Particule d'être humain sur la plate forme terrestre, point sur la carte, fleur dans le champs, il marche, encore. Sans vraiment s'en apercevoir, il passe la sortie du lycée et s'engage dans l'allée. Il marche les yeux baissés, capturés autre part. Les pieds dans un monde, la tête dans un autre. Le corps dans une vie qui n'est pas la sienne, la peau brillante sous le soleil. Il marche. Et il lit en même temps qu'il marche. Le livre ouvert, le regard dessus, la tête dedans. Et rien d'autre. Rien à part Mozart dans son casque. Le classique transcende le code de leur banalité. Et TaeHyung est transporté. Il est emporté ailleurs par le livre que JungKook lui a donné. Il l'a commencé la veille, il en est à la moitié. Et il lit tout en s'imaginant que c'est lui qui le lit. Et il le lit en imaginant que l'auteur est en train de l'écrire, maintenant. Et il le lit tout en étant l'auteur puis les personnages, puis les deux en même temps. Parce que ce livre c'est l'histoire de l'auteur. Ce livre c'est Sur la route de Kerouac. Et c'est l'histoire d'un homme qui a vécu tellement.

TaeHyung traverse l'allée du lycée en lisant. Le soleil éclaire son pull aux motifs étranges, ses bras et ses mains et ses doigts puis le livre au centre de tout. Les gens se retournent parfois, pour le voir passer. Et TaeHyung continue de marcher sans les remarquer. La musique s'emballe. Les violons, puis les harpes, puis les flûtes enchantées, puis tout mélangés. Les mots sont un orchestre et les instruments un roman. Rien à comprendre. Rien à expliquer. Et TaeHyung se voit forcé de se détacher de l'histoire pour la ranger dans son sac et récupérer son vélo. Il monte dessus et le morceau change. Et quand il rentre chez lui à une allure calme, le monde change aussi. Le vent affleure contre son visage, soulève ses cheveux. Une chaleur encore fraîche s'étend sous le soleil très jaune, un peu blanc. TaeHyung voit la route défiler, furieuse qu'elle est. TaeHyung pense avancer sur une route de mots. C'est la vie qui se déroule sous ses roues. Furieuse qu'elle est. Alors il accélère. Il ne sait pas tellement pourquoi mais il accélère. Et le monde change encore. Le monde n'arrête pas de changer.
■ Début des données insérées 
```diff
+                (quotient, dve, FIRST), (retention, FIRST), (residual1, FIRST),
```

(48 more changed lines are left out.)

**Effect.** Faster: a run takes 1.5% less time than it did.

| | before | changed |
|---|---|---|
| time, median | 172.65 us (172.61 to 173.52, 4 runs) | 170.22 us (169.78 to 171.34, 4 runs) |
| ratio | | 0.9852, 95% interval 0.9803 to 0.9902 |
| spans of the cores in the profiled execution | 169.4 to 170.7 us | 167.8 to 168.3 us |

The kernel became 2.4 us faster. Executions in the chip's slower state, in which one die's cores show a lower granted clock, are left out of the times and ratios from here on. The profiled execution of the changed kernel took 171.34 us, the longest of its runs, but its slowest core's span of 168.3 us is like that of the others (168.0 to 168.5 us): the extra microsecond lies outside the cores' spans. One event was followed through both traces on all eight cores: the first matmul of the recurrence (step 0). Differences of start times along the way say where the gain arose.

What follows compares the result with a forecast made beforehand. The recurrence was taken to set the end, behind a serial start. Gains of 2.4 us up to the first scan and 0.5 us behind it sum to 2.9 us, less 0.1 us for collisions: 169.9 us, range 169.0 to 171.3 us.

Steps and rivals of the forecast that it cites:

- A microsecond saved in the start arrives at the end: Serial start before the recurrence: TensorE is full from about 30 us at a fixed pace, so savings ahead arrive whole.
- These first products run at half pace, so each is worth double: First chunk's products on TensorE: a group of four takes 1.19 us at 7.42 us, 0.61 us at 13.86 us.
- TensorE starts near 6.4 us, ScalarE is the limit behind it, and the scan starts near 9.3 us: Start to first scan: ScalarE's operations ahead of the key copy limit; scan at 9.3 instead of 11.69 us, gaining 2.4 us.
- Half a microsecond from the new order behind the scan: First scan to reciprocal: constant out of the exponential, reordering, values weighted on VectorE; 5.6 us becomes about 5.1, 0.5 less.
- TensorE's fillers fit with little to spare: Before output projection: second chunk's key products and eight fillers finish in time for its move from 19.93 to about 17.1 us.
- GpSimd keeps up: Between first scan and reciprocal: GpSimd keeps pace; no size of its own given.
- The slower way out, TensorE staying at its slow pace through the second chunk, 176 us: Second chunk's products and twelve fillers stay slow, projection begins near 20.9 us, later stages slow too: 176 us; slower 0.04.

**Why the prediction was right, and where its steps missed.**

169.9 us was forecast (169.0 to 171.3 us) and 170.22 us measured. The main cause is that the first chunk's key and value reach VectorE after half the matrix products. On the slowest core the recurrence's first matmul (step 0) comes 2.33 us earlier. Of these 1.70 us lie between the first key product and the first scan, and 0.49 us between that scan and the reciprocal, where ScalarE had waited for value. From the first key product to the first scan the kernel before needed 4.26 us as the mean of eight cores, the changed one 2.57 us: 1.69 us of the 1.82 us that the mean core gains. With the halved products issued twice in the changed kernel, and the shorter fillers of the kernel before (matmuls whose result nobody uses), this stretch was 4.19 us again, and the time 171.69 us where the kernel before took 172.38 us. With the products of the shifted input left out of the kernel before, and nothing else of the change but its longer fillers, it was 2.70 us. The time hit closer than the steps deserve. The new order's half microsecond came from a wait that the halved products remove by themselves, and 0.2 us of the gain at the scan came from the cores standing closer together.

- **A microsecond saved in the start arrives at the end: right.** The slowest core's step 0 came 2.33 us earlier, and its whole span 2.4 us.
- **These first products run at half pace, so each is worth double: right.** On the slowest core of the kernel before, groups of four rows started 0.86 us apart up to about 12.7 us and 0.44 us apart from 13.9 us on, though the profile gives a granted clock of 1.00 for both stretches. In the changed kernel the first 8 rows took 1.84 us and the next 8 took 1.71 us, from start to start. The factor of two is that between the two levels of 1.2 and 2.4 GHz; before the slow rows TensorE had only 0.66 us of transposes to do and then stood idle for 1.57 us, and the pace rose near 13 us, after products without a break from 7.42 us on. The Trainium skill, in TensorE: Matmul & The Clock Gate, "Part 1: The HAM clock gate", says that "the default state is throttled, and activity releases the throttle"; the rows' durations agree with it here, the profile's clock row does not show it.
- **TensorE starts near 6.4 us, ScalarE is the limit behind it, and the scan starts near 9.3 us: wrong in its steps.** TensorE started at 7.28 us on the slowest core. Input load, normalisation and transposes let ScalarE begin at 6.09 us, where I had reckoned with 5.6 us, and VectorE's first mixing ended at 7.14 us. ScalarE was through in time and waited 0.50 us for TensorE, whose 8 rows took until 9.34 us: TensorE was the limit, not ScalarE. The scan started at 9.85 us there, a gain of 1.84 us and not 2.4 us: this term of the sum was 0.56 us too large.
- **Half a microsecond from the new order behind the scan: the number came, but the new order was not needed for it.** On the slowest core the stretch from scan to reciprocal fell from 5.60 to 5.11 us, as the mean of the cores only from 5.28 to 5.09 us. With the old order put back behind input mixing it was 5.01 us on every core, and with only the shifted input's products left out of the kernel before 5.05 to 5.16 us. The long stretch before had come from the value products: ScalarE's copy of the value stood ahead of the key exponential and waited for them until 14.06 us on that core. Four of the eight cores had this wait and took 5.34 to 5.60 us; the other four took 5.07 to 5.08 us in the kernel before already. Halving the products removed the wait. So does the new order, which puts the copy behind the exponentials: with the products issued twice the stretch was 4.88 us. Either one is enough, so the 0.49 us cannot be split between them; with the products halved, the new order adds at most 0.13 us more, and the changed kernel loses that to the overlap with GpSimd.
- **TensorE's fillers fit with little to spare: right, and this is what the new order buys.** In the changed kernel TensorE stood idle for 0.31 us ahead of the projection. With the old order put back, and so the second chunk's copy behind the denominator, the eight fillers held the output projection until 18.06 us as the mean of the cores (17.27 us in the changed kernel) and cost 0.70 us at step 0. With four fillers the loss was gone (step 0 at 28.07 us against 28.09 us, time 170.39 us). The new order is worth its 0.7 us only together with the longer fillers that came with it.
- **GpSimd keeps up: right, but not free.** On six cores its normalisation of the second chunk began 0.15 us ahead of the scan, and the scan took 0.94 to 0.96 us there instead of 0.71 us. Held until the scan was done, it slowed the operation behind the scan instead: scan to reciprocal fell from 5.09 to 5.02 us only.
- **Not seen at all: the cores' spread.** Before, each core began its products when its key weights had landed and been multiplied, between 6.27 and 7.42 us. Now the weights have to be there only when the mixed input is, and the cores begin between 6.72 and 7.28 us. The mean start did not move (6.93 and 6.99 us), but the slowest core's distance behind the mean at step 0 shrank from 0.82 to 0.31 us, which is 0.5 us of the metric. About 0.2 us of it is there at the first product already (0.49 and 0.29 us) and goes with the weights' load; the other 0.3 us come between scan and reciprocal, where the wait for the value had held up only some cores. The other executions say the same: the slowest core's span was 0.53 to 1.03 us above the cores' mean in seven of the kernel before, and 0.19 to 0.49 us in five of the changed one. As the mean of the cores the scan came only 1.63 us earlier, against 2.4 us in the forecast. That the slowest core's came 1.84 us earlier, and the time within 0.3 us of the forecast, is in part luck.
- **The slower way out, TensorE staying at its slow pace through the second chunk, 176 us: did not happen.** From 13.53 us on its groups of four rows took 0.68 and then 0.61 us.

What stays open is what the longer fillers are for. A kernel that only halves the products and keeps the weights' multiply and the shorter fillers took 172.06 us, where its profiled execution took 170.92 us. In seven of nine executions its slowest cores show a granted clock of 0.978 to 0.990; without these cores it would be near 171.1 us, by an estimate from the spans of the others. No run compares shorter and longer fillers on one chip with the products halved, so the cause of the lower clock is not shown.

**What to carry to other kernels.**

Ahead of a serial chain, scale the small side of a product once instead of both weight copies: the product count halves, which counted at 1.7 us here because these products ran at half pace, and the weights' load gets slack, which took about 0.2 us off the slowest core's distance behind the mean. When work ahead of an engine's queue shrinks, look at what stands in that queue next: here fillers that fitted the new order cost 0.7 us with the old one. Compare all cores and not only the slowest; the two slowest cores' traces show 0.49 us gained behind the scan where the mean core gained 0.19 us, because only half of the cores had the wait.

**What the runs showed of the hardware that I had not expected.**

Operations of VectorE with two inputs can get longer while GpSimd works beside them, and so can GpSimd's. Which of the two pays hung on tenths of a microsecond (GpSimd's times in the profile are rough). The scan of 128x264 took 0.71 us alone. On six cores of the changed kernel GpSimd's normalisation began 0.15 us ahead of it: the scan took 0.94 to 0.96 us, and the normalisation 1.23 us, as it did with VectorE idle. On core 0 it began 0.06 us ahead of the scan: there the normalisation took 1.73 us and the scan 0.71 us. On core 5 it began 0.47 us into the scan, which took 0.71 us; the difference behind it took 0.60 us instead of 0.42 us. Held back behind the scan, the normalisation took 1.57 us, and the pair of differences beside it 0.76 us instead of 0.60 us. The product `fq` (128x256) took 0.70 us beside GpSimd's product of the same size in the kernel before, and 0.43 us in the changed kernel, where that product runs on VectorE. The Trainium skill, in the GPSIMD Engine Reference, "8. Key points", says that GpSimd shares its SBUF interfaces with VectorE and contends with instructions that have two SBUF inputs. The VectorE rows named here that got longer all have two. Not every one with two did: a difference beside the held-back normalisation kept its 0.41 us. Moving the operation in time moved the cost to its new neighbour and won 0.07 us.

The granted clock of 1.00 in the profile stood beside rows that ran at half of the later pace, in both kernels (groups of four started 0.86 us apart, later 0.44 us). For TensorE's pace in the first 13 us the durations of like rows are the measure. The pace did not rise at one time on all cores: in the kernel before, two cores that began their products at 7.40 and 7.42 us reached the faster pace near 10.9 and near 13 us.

Et quand il arrive chez lui, il range à peine son vélo et part s'isoler dans sa chambre. Il ouvre grand la fenêtre. L'air rentre. L'air apporte beaucoup de choses de l'extérieur. Choses qui viennent se blottir contre son corps. La brise se fraye un chemin dans la pièce. Les objets brisés ont été nettoyés et les murs sont à nouveau blancs. L'endroit semble avoir été soigné d'une drôle de maladie. Mais lorsque le vent de printemps l'ensevelit, TaeHyung oublie. Il sort le livre de son sac et s'immerge complètement. Assis par terre, dans son isolement ultra-terrestre, il reste stable. Le ciel devient orange. Le ciel devient violet. Le ciel est bleu. Bleu d'une nuit nouvelle. TaeHyung aura fini le livre à l'aube. Il a oublié le temps. Mais le temps le rattrape quand il tombe sur une page marquée. Cette marque, c'est JungKook qui l'a laissée. Lentement, TaeHyung parcourt les lignes droites, s'attarde longuement sur les mots colorés. Et il y a ce passage que JungKook a surligné. TaeHyung les relit mille fois. Et de peur d'en perdre le sens intime, il murmure l'ultime morceau de l'unique phrase :

« ... avec la sensation de devoir avancer talonné par la mort, fantôme traqué par lui même, dans ma course vers un tremplin d'où s'élançaient les Anges à l'assaut de l'infini. »

TaeHyung se met à y penser très fort. Soudainement, brutalement, il ne pense plus à rien. Juste à ces mots. Et à JungKook. Il se laisse tomber en arrière, le livre contre le cœur. Et il pense à ces mots. Et il pense à JungKook. Juste à ces mots. Juste à JungKook.

SOUDAINEMENT, BRUTALEMENT, PLUS RIEN N'EXISTE.

Peut être que dans une autre réalité, quand il se réveille, le livre est encore contre son cœur.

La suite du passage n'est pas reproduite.